◆ TASK OBJECTIVE: Retype word for word the lines of the data below, from the first to the one bearing "## What was changed", with that one included.

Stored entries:
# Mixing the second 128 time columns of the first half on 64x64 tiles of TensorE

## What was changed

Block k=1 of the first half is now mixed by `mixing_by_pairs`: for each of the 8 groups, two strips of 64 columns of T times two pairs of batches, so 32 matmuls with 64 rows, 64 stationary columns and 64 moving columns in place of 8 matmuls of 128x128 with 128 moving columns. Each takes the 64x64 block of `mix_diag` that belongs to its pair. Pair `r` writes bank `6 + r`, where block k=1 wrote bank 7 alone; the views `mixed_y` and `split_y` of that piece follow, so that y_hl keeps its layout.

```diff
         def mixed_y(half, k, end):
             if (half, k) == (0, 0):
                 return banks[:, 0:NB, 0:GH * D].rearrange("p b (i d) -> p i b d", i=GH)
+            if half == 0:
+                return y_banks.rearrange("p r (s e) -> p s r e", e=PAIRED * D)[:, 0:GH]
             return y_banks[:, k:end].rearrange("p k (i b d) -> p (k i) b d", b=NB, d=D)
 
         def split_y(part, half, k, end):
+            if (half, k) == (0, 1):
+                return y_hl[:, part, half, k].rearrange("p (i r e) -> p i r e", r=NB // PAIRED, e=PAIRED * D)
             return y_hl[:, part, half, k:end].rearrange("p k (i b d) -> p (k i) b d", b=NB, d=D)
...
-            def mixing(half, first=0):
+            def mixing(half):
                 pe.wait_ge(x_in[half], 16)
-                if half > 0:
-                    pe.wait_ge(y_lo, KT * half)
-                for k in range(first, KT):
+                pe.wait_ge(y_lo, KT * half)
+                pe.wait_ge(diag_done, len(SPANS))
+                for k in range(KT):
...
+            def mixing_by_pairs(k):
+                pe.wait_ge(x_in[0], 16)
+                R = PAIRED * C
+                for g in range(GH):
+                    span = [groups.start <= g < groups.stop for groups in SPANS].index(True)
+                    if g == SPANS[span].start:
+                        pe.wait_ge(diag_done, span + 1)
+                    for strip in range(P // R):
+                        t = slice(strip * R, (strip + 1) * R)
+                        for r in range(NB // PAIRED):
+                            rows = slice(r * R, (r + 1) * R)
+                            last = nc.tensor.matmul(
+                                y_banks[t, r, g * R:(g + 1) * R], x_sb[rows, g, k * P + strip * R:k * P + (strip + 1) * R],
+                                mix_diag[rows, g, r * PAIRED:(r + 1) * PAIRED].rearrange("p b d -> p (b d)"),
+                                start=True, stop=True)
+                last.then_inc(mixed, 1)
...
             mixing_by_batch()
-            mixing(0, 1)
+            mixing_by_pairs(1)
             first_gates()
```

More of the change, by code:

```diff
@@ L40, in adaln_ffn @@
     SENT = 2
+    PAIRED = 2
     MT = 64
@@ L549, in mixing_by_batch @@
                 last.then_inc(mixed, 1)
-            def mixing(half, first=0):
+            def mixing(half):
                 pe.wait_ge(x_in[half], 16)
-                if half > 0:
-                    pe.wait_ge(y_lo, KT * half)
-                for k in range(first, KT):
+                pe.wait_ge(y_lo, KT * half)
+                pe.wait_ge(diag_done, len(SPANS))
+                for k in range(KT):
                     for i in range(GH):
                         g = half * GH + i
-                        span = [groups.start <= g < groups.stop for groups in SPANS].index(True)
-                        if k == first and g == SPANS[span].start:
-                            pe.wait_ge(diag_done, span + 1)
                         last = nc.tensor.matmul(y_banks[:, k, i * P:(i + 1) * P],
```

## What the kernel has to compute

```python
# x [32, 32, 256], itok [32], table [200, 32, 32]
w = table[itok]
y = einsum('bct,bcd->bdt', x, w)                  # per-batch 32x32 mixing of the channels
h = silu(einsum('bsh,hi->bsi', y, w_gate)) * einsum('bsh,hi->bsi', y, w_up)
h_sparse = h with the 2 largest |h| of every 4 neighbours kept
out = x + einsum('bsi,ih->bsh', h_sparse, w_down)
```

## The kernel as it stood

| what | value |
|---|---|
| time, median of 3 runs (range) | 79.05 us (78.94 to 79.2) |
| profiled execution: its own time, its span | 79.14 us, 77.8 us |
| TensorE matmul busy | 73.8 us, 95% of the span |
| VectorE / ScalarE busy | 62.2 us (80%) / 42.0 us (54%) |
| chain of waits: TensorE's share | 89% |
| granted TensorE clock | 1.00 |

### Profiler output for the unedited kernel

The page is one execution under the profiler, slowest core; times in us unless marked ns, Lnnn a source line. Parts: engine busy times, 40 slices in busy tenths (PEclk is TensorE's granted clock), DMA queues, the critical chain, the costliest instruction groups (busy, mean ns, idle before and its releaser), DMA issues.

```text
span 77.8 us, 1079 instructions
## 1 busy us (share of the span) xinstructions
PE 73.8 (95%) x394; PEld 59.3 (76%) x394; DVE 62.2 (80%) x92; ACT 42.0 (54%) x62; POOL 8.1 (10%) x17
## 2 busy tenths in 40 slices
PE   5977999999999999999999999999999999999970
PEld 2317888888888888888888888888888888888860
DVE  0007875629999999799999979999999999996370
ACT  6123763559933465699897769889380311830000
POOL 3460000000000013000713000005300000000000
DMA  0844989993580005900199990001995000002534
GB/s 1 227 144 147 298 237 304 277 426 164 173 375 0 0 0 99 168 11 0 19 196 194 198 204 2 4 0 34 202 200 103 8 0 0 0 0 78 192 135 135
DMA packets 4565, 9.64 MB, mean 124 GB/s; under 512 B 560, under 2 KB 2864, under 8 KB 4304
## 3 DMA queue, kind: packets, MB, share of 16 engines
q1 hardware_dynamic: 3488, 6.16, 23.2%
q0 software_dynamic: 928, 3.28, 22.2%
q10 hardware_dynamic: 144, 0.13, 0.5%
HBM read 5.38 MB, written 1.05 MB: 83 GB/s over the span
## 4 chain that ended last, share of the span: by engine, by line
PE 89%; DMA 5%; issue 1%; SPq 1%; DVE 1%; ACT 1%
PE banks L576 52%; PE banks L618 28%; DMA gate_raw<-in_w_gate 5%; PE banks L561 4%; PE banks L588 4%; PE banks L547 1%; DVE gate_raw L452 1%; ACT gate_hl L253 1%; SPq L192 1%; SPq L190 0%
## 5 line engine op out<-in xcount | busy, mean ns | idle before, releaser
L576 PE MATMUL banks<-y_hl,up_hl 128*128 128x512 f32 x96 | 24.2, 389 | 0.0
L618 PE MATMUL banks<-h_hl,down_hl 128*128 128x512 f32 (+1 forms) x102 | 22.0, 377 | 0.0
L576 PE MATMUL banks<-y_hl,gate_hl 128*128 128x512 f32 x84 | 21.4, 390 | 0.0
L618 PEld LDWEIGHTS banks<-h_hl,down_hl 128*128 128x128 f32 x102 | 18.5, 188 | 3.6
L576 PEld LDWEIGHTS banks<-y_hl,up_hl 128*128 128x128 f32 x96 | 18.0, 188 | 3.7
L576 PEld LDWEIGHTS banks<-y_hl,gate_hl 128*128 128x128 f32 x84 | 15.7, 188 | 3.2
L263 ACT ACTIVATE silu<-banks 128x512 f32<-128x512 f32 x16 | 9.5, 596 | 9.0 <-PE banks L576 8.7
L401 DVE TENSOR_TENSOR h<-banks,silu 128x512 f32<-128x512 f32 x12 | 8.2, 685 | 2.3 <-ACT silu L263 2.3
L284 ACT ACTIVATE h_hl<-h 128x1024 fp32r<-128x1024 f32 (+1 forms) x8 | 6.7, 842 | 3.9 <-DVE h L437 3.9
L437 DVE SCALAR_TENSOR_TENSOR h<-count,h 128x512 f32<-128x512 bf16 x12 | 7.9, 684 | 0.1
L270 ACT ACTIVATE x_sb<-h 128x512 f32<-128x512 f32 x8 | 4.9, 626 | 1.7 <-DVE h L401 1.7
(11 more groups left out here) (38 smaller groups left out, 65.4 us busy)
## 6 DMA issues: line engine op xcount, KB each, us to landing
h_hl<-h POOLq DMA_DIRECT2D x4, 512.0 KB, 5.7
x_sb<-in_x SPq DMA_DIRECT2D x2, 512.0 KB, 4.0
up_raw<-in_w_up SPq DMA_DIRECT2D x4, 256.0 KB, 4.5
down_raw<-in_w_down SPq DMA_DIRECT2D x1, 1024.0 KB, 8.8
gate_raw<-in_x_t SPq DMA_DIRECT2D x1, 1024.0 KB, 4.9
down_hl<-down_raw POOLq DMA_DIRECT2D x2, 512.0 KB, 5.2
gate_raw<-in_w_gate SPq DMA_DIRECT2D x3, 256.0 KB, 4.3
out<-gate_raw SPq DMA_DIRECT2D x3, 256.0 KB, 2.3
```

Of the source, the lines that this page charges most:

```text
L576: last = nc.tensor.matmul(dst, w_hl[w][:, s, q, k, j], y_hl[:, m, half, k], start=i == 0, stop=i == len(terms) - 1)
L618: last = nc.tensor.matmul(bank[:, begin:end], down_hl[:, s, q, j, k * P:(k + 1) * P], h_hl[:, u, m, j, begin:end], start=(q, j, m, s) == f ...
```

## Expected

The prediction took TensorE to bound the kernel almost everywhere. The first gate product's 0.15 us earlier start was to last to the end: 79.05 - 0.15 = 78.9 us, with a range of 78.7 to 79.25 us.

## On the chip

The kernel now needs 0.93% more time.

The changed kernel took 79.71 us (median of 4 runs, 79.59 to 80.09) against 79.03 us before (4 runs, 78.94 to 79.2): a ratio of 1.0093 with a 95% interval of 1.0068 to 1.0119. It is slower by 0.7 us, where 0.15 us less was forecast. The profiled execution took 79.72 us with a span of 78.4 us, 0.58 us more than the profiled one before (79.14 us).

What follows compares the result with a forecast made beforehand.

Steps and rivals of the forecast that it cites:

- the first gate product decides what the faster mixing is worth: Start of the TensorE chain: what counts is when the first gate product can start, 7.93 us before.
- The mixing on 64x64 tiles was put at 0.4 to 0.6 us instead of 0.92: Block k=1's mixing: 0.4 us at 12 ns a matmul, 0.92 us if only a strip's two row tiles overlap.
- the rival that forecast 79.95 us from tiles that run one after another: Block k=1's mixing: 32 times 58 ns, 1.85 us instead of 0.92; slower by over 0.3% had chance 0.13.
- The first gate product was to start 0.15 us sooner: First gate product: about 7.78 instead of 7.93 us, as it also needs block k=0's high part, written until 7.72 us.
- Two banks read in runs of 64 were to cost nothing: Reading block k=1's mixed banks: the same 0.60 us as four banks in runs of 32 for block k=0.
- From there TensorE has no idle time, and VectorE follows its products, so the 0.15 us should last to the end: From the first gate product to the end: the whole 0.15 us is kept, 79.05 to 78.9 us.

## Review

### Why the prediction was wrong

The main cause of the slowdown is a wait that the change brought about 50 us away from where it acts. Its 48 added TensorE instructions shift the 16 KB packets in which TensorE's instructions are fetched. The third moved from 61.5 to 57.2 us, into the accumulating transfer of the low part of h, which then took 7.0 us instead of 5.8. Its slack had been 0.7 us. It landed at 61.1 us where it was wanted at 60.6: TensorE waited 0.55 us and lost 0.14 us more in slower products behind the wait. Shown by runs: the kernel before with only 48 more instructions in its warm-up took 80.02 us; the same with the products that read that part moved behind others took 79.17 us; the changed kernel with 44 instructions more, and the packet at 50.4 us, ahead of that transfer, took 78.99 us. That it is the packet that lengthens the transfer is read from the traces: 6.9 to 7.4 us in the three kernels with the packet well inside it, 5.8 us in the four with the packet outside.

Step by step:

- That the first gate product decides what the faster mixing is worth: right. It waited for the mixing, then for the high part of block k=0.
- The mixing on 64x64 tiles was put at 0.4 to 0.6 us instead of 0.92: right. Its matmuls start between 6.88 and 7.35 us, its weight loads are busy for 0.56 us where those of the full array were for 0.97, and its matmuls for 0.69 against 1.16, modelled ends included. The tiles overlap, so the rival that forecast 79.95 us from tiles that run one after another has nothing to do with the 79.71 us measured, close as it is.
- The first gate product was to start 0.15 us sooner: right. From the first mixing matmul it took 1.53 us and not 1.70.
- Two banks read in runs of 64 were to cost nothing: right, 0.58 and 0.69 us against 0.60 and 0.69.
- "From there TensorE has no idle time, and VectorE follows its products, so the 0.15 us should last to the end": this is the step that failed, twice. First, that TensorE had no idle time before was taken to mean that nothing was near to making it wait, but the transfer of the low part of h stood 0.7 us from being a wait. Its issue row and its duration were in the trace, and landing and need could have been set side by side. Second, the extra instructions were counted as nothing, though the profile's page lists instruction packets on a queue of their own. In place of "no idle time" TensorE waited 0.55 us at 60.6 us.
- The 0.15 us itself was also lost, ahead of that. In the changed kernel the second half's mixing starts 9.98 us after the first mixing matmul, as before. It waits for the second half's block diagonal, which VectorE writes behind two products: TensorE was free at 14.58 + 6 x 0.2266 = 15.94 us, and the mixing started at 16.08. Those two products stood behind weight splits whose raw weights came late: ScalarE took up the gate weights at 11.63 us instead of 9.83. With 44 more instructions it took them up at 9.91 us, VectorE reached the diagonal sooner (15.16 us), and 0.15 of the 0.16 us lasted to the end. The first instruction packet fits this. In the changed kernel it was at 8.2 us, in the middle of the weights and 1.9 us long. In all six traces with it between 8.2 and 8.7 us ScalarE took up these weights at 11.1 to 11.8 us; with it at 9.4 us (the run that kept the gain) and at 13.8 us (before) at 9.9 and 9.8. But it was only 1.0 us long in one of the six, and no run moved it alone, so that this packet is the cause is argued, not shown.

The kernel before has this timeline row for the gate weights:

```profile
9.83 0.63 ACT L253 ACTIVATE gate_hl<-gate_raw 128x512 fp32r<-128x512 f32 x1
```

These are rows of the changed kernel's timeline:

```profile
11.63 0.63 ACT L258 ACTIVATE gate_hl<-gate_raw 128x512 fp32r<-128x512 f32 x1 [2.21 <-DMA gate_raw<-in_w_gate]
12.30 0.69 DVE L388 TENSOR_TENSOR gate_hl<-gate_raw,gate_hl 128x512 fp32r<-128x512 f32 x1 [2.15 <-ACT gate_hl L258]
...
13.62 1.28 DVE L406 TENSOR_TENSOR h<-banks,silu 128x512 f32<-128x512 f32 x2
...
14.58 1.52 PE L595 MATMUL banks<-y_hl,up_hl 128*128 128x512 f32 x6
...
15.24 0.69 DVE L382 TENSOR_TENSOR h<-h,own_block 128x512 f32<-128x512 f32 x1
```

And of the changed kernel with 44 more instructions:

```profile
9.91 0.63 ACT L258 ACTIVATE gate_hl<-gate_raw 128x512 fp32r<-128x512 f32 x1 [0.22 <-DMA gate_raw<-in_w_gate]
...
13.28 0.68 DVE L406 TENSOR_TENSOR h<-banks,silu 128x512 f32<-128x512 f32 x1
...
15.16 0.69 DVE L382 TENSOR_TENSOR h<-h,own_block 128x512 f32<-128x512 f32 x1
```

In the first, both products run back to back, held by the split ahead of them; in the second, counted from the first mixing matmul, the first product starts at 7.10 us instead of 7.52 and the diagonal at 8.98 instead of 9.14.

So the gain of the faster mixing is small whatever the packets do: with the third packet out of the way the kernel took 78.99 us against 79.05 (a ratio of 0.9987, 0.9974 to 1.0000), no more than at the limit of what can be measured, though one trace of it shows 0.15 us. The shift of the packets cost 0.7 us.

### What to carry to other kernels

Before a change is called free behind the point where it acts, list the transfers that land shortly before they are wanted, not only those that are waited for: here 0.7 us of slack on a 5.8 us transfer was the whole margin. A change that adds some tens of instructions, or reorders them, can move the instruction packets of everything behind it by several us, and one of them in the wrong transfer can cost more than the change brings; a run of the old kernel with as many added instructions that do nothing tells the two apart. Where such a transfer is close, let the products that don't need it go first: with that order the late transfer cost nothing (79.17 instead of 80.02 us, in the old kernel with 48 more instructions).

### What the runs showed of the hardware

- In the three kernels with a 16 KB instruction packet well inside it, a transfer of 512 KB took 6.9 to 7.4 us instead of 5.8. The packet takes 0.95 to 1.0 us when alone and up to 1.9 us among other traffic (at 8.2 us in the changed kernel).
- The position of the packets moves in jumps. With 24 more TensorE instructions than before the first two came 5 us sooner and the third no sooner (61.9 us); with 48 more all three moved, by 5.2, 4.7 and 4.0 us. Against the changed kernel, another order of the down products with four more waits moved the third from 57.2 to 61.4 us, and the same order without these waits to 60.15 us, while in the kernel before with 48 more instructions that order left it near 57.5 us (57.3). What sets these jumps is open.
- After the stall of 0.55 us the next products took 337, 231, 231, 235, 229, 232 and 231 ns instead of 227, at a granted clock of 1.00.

◆ TASK RESPONSE:
# Mixing the second 128 time columns of the first half on 64x64 tiles of TensorE

## What was changed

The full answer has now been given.